### EXERCISE OBJECTIVE
The output should be limited to the line holding "12. Weighing. Counts, values, PSUM" and the lines after it through the end of the entries, each restated exactly.

### THE DATA
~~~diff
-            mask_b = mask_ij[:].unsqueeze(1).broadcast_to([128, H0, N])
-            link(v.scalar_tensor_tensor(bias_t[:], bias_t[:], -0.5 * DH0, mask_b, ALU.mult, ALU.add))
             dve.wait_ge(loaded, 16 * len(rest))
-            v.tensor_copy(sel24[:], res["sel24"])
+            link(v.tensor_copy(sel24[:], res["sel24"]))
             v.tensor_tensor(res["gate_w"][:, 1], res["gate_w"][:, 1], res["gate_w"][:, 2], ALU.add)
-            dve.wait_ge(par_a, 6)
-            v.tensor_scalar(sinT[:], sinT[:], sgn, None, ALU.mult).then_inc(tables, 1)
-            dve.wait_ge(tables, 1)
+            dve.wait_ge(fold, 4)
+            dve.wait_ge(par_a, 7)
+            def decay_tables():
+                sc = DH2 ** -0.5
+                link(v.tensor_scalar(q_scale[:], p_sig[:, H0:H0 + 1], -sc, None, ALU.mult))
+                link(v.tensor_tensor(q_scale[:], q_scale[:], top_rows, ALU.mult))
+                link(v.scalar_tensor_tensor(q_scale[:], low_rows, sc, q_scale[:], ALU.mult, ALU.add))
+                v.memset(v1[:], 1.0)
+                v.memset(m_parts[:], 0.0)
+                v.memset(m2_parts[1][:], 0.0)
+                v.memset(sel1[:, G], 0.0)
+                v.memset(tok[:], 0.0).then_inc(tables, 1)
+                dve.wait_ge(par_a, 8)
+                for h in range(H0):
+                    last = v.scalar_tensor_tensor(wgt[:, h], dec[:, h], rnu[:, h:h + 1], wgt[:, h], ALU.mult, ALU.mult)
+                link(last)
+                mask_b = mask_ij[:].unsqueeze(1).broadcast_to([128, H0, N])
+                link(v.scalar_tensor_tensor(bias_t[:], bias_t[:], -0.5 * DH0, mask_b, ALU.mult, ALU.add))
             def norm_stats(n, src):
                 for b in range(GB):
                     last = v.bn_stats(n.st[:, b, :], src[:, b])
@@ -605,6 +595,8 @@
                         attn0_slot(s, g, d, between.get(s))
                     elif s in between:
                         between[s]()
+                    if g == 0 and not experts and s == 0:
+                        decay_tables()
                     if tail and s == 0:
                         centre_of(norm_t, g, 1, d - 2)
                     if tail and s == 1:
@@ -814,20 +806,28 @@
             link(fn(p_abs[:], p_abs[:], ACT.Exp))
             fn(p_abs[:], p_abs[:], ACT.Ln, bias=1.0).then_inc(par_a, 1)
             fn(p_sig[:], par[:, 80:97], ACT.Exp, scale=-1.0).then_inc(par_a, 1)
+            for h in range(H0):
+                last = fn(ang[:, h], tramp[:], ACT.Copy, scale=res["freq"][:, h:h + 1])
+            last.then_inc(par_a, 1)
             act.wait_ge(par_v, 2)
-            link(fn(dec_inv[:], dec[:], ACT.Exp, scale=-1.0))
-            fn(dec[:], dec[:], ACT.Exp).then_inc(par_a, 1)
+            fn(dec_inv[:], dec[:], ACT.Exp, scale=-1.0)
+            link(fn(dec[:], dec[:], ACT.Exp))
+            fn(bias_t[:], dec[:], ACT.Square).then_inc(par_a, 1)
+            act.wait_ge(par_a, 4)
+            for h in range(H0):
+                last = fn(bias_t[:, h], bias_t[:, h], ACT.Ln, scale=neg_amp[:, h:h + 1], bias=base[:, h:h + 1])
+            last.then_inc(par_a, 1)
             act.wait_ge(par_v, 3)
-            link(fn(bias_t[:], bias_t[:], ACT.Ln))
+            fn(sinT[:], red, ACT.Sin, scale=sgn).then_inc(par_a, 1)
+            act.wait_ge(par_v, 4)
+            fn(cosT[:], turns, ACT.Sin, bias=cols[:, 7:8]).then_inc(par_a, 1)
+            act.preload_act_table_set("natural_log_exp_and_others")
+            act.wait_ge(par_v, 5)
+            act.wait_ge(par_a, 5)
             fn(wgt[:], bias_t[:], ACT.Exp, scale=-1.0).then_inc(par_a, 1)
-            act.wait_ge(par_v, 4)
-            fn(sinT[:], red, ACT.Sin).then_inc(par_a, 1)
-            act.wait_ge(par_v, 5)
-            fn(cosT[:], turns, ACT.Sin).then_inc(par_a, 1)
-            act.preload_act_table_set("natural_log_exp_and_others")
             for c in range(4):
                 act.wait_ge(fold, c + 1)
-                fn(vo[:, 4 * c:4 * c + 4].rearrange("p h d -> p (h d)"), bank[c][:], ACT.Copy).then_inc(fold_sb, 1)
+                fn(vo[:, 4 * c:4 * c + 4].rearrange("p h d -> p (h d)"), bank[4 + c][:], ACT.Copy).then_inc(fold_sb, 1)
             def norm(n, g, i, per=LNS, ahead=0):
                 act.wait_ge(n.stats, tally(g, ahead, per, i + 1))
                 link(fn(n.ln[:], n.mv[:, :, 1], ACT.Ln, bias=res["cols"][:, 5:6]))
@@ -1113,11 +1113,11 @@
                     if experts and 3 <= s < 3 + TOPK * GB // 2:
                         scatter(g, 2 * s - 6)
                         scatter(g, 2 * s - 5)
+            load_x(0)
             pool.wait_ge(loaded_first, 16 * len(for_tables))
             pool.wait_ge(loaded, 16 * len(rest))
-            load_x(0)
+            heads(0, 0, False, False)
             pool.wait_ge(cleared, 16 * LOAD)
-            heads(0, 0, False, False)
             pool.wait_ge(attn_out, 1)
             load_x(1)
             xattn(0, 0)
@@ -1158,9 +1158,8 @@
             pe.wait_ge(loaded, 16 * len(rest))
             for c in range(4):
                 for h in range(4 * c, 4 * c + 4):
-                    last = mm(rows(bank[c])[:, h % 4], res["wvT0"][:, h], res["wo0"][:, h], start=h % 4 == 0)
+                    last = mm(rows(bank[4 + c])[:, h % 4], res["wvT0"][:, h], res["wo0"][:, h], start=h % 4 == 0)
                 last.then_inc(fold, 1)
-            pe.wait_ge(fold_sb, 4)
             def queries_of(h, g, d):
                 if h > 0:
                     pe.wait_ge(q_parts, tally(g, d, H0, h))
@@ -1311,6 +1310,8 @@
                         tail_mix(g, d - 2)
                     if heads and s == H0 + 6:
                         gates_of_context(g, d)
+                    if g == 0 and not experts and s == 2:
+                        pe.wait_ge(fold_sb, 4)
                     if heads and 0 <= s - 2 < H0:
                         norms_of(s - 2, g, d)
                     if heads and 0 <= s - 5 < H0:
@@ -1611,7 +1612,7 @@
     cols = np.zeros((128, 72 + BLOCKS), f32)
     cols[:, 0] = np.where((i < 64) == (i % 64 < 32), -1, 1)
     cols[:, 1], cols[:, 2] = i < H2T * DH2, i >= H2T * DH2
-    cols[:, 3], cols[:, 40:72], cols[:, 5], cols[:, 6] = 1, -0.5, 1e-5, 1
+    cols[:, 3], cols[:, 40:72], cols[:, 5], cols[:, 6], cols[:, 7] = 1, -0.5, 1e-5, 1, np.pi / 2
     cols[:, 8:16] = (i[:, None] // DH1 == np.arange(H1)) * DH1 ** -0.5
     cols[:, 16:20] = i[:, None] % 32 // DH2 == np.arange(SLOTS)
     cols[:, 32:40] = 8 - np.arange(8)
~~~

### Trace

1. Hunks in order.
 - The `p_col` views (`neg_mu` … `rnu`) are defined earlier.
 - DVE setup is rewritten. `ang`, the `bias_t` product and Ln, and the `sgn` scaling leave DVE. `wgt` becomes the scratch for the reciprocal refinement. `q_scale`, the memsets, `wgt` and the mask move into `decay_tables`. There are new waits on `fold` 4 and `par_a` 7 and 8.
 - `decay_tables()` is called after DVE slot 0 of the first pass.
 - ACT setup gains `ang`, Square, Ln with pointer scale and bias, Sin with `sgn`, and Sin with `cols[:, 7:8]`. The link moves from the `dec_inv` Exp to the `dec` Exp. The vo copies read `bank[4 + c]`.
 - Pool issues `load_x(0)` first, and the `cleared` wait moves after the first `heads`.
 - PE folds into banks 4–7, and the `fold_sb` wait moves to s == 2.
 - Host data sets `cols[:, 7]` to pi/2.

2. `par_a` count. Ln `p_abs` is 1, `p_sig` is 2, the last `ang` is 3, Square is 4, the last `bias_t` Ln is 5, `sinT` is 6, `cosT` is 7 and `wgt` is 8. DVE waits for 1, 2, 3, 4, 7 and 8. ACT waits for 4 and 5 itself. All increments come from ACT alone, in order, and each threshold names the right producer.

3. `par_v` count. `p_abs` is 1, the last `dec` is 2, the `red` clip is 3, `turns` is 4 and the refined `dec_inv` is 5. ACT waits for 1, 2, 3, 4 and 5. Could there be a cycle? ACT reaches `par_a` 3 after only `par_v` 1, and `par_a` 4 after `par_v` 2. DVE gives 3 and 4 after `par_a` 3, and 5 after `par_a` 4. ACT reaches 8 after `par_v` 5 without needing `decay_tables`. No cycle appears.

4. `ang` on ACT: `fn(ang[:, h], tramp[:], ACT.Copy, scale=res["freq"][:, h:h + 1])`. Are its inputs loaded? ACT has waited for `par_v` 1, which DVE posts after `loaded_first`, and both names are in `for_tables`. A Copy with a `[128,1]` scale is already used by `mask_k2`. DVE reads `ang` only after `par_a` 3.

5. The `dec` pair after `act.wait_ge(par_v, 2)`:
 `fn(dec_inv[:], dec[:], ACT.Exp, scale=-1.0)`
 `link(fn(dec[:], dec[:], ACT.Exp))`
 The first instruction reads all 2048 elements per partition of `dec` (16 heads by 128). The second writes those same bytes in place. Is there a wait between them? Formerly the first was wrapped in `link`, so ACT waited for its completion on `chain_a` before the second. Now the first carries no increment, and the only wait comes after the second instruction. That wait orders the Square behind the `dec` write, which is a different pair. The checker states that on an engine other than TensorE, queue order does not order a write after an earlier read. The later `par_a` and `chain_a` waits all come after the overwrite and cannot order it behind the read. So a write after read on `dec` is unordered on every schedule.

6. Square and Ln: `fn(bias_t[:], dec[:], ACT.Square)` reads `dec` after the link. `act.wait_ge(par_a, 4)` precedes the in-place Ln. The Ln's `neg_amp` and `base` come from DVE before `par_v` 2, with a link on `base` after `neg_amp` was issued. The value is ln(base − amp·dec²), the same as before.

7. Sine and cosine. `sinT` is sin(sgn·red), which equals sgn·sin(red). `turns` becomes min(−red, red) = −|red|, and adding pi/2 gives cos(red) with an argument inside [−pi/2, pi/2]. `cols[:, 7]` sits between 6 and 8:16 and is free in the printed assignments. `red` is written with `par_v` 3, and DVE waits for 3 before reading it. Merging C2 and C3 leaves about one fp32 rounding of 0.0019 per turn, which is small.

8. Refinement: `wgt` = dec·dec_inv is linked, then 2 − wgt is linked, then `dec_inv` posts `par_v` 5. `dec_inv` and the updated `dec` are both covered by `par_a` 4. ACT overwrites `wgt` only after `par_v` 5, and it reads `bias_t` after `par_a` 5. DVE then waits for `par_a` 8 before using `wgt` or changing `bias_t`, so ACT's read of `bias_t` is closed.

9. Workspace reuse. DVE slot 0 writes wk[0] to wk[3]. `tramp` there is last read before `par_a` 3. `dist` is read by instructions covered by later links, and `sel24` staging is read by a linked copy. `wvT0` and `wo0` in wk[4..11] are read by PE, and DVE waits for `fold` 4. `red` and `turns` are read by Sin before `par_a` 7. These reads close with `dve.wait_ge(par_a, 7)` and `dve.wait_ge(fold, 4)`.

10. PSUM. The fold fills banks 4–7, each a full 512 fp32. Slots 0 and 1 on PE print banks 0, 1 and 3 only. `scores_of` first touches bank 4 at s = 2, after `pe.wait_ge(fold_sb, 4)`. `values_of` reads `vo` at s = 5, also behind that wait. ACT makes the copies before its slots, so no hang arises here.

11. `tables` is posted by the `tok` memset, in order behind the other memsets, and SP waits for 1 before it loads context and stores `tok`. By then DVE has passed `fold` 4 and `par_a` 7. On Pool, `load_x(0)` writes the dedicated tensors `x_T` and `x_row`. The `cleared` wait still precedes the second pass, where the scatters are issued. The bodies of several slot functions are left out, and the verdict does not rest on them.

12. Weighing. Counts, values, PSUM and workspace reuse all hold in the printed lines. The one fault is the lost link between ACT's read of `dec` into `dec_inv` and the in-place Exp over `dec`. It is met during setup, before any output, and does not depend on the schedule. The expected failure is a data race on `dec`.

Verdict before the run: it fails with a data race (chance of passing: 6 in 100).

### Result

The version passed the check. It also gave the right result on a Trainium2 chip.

### ANSWER TO THIS TASK
12. Weighing. Counts, values, PSUM and workspace reuse all hold in the printed lines. The one fault is the lost link between ACT's read of `dec` into `dec_inv` and the in-place Exp over `dec`. It is met during setup, before any output, and does not depend on the schedule. The expected failure is a data race on `dec`.

Verdict before the run: it fails with a data race (chance of passing: 6 in 100).

### Result

The version passed the check. It also gave the right result on a Trainium2 chip.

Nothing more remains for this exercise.